Sadly, there's too little examination of how this synergistic process worked for Serling and his collaborators. Instead, there's facile and occasionally sloppy commentary more suitable for Spark Notes.

Of “The Hitch-Hiker's” protagonist, stalked by Death: “Her fear is no longer vague, if fear is the correct term. More likely, it is anxiety."

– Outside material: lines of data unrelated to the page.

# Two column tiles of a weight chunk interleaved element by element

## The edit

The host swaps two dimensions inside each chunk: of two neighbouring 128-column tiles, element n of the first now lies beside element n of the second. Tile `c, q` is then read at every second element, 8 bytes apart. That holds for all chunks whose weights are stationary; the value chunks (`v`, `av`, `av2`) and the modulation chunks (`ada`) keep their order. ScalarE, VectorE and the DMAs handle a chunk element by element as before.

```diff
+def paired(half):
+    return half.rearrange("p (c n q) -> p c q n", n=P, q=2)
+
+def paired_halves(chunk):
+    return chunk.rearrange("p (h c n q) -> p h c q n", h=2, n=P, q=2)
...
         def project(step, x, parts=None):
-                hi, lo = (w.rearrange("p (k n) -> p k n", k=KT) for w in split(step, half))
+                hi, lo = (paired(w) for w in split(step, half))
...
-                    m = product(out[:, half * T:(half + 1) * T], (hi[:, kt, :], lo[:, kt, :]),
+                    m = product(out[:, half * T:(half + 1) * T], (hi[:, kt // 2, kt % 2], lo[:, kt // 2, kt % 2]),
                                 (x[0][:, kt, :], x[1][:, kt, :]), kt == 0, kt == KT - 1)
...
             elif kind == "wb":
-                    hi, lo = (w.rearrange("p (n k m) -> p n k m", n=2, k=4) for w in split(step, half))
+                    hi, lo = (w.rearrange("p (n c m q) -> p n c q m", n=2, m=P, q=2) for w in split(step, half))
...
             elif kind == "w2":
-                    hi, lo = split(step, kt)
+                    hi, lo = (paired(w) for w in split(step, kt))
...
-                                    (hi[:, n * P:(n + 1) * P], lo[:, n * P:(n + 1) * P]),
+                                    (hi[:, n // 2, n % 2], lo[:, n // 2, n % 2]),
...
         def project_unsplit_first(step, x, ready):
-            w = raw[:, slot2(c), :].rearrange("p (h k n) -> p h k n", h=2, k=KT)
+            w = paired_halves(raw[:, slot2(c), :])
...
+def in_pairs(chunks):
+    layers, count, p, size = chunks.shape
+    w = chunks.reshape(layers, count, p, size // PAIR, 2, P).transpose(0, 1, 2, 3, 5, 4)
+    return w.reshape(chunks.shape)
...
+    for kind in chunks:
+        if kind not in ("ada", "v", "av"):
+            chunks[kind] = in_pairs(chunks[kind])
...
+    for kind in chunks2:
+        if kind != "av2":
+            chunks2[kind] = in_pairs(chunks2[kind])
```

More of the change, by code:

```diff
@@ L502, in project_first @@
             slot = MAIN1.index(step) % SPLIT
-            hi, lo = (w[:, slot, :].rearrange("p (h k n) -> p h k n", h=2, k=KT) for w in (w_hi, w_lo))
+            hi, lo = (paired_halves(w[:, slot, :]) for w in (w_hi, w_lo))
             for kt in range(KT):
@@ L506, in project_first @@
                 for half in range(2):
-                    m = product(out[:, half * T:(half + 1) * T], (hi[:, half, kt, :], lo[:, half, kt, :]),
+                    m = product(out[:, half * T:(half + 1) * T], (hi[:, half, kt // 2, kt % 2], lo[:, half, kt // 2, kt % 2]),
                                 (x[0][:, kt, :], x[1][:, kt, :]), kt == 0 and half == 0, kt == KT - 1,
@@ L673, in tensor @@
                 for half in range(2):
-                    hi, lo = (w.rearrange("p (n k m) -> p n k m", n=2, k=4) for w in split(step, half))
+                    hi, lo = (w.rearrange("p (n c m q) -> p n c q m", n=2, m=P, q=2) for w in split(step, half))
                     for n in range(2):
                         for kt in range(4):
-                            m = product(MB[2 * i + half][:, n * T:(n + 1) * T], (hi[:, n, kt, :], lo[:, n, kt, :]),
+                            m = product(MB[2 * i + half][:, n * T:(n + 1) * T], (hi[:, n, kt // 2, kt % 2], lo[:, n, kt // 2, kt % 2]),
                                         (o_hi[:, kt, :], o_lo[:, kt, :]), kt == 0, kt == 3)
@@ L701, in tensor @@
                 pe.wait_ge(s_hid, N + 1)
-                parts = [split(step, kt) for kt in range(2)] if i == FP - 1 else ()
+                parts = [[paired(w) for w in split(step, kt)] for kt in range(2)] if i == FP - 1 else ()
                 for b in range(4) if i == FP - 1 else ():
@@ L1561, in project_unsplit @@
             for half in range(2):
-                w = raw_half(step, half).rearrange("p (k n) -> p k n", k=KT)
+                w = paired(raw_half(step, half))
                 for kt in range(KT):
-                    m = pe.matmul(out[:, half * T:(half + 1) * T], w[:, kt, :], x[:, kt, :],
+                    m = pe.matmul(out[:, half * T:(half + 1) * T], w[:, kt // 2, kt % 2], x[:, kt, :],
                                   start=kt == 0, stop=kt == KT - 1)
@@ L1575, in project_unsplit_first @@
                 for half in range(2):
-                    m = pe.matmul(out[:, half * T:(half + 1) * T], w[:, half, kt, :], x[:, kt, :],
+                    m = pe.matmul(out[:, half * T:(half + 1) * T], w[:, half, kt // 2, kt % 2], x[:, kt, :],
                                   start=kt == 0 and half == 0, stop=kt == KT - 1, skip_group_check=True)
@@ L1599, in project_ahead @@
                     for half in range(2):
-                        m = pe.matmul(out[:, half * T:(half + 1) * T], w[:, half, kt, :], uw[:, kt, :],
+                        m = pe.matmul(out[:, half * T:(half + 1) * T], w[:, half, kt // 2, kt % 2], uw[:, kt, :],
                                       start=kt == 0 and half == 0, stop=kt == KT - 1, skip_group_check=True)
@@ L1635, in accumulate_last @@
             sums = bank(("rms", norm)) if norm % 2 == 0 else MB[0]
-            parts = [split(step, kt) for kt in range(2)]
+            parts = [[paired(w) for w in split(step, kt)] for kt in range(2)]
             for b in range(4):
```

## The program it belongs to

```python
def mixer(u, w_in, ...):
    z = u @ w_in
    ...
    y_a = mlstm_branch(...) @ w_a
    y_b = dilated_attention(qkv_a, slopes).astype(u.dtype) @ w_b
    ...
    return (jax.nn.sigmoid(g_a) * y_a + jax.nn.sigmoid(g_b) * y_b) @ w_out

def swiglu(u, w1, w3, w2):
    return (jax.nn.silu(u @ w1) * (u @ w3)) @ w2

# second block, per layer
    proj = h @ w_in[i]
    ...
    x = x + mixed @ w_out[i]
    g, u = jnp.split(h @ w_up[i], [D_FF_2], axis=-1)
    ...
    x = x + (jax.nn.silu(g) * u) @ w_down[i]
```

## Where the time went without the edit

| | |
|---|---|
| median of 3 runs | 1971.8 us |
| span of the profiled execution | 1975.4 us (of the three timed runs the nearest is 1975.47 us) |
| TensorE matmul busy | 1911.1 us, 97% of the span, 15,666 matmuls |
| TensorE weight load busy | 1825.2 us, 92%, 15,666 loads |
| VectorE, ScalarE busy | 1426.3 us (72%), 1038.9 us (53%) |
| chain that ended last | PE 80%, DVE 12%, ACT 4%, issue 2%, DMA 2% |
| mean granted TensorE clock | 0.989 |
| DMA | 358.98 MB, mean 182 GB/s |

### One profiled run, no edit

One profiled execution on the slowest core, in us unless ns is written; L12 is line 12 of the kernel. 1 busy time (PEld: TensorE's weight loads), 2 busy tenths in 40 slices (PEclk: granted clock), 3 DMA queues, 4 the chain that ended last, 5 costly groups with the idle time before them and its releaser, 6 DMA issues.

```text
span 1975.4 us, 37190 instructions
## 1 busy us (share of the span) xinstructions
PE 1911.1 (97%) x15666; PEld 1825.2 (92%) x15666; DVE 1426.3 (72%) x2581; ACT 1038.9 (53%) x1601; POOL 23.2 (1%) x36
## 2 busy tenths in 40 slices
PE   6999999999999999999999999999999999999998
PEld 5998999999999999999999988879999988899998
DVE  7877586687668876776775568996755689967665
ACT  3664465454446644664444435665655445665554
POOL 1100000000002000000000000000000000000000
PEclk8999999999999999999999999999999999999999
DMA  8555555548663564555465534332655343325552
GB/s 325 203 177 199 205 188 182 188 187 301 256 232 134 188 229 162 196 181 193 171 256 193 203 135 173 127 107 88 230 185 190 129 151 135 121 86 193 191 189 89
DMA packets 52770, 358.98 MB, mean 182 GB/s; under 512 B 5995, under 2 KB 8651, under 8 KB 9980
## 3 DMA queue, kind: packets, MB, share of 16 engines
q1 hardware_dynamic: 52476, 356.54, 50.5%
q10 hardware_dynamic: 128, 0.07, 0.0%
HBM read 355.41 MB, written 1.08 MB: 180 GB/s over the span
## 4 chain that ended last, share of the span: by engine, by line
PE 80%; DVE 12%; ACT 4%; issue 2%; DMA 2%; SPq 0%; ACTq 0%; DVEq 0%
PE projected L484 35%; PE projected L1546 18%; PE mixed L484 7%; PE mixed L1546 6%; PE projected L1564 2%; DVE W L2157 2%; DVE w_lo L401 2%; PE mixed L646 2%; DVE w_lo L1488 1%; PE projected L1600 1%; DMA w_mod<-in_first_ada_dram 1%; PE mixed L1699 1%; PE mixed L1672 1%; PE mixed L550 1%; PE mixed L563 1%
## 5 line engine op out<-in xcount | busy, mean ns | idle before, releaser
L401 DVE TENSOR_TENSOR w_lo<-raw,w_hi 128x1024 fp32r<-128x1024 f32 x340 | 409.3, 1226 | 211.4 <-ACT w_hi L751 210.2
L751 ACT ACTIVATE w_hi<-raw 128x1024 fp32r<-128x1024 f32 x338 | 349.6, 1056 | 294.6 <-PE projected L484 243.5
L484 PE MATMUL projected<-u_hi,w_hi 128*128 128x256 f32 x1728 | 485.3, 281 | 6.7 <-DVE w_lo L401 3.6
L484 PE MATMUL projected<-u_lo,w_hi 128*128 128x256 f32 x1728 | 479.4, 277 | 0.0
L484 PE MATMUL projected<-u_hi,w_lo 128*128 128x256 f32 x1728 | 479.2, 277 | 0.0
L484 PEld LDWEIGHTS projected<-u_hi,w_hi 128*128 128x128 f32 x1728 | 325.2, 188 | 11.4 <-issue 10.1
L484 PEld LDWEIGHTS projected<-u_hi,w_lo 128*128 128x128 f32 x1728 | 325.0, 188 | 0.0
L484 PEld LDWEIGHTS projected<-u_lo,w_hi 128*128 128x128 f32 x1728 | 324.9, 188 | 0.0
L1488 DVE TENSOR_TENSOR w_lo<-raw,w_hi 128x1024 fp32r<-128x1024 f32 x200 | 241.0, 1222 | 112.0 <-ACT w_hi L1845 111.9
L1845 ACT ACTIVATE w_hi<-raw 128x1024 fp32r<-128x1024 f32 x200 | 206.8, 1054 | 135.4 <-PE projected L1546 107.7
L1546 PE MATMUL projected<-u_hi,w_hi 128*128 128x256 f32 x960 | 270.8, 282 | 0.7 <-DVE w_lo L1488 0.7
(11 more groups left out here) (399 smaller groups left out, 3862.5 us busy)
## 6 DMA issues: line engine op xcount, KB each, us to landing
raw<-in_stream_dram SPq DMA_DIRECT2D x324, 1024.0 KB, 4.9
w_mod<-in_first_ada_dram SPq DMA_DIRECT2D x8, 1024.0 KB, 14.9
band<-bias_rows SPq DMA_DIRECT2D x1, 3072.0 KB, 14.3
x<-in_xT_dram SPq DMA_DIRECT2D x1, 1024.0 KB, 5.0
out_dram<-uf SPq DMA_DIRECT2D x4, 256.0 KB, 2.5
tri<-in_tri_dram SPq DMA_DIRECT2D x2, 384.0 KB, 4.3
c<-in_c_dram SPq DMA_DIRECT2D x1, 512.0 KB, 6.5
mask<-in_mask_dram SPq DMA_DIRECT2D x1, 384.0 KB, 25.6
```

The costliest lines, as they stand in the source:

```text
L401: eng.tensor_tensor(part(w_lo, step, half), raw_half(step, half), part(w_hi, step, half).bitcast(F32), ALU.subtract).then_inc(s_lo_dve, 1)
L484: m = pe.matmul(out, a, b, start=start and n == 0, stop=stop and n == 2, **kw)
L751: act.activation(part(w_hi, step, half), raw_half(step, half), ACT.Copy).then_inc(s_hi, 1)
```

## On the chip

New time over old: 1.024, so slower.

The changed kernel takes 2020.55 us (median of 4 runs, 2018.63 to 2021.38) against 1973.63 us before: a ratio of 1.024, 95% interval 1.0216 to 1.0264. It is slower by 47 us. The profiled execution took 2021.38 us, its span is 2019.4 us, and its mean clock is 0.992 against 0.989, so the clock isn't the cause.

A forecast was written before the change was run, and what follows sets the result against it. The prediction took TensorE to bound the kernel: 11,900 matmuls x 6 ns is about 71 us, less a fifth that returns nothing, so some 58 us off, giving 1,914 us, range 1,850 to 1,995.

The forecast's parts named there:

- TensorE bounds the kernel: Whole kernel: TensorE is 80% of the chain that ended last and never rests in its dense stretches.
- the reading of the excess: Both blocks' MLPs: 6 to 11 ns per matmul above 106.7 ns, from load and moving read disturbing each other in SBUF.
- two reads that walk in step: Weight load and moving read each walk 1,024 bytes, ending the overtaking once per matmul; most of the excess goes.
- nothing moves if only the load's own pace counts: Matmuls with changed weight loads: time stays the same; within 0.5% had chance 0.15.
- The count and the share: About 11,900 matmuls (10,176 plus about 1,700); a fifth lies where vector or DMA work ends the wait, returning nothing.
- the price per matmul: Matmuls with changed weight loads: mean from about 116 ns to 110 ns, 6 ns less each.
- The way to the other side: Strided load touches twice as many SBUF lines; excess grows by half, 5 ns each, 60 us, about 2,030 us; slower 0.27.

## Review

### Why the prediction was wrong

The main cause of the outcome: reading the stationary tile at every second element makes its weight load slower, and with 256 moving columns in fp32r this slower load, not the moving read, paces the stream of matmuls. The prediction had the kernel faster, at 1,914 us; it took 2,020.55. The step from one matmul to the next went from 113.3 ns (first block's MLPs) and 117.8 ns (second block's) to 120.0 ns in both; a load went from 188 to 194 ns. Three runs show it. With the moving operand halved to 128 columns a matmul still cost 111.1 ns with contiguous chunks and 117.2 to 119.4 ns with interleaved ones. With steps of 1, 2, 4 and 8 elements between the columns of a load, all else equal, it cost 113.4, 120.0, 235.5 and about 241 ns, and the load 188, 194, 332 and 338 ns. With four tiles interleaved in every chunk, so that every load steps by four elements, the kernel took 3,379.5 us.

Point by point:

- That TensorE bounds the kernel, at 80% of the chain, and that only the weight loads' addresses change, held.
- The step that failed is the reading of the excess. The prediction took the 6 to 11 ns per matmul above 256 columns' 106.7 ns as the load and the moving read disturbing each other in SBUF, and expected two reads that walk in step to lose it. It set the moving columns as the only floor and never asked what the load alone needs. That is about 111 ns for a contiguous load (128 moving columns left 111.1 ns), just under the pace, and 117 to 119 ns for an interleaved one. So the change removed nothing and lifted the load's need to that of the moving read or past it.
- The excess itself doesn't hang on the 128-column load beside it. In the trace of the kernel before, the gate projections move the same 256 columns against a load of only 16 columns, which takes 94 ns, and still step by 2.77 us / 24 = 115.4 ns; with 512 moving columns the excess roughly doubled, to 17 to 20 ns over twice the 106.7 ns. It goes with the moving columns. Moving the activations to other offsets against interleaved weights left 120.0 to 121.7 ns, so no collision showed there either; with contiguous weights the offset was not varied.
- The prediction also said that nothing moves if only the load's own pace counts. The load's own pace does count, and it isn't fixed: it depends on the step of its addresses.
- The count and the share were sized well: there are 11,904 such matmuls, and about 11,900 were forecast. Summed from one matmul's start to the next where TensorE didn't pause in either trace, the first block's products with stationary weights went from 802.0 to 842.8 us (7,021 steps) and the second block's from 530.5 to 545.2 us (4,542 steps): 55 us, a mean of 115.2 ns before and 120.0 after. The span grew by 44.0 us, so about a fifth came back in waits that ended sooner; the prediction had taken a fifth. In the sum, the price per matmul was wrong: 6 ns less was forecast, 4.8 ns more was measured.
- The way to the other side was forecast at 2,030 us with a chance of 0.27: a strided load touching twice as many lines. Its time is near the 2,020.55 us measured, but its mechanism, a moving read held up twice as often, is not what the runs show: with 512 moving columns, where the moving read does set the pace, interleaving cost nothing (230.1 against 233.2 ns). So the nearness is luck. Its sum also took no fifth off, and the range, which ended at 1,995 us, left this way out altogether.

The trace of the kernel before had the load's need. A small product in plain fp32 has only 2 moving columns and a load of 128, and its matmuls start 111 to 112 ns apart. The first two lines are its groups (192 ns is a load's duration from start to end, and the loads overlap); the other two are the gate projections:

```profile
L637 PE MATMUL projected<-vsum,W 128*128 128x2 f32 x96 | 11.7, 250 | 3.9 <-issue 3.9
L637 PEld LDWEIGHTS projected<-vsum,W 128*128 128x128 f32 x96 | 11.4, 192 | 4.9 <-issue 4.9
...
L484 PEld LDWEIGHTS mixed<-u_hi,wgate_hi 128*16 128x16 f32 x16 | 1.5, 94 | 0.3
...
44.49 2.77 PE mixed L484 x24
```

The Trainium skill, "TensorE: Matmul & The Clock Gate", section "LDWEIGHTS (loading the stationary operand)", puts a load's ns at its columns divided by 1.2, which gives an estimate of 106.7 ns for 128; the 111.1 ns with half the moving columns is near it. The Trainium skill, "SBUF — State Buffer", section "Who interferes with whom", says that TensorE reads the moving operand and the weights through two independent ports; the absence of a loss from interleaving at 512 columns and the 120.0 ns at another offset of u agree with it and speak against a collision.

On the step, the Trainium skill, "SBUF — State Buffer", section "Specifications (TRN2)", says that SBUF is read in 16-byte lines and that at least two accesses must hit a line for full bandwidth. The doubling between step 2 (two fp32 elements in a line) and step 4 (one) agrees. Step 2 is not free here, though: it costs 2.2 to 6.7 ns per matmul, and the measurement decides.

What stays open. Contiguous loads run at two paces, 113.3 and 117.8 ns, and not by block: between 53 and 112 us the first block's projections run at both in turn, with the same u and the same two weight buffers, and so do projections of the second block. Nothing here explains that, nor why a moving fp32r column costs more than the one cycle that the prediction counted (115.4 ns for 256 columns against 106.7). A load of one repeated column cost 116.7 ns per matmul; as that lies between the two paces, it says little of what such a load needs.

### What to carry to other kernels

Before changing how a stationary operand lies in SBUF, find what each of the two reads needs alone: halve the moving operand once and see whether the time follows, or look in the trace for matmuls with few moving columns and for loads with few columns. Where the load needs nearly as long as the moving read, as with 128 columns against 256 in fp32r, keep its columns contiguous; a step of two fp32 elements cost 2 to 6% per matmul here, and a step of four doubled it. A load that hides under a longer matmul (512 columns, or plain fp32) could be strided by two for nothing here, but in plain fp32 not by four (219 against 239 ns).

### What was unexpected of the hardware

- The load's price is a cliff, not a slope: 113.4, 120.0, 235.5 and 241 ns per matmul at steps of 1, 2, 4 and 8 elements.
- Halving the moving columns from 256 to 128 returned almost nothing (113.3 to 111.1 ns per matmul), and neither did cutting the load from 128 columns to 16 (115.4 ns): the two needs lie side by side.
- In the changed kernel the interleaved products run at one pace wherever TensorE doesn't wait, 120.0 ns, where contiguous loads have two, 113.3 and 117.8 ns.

Of “Two": “The time; perhaps a hundred years from now, or this may have already happened two million years ago.” As George Lucas would state at the beginning of
Star Wars
: “Long, long ago, in a galaxy far, far away.” [Um,
not
what Lucas stated.]

Other observations are simply maddeningly Rod-centric, especially when it comes to Hitchcock, who in Brode's account, anyway, seems to have cast a long shadow over Serling's work, including the names of some female characters. In “The After-Hours,” Ann Francis plays Marsha White, “yet another of Serling's attractive, Hitchcock-like ‘M’ women.” “A Passage for Trumpet” can't simply be an astute portrait of an alcoholic; it also must offer the chance to “learn more about the workings of an alcoholic's mind here than we do in J. P. Miller's ‘Days of Wine and Roses.'” There are several references to actors whose appearance and demeanor mirror Serling's own. And Brode just can't keep his hands off Serling's co-writers.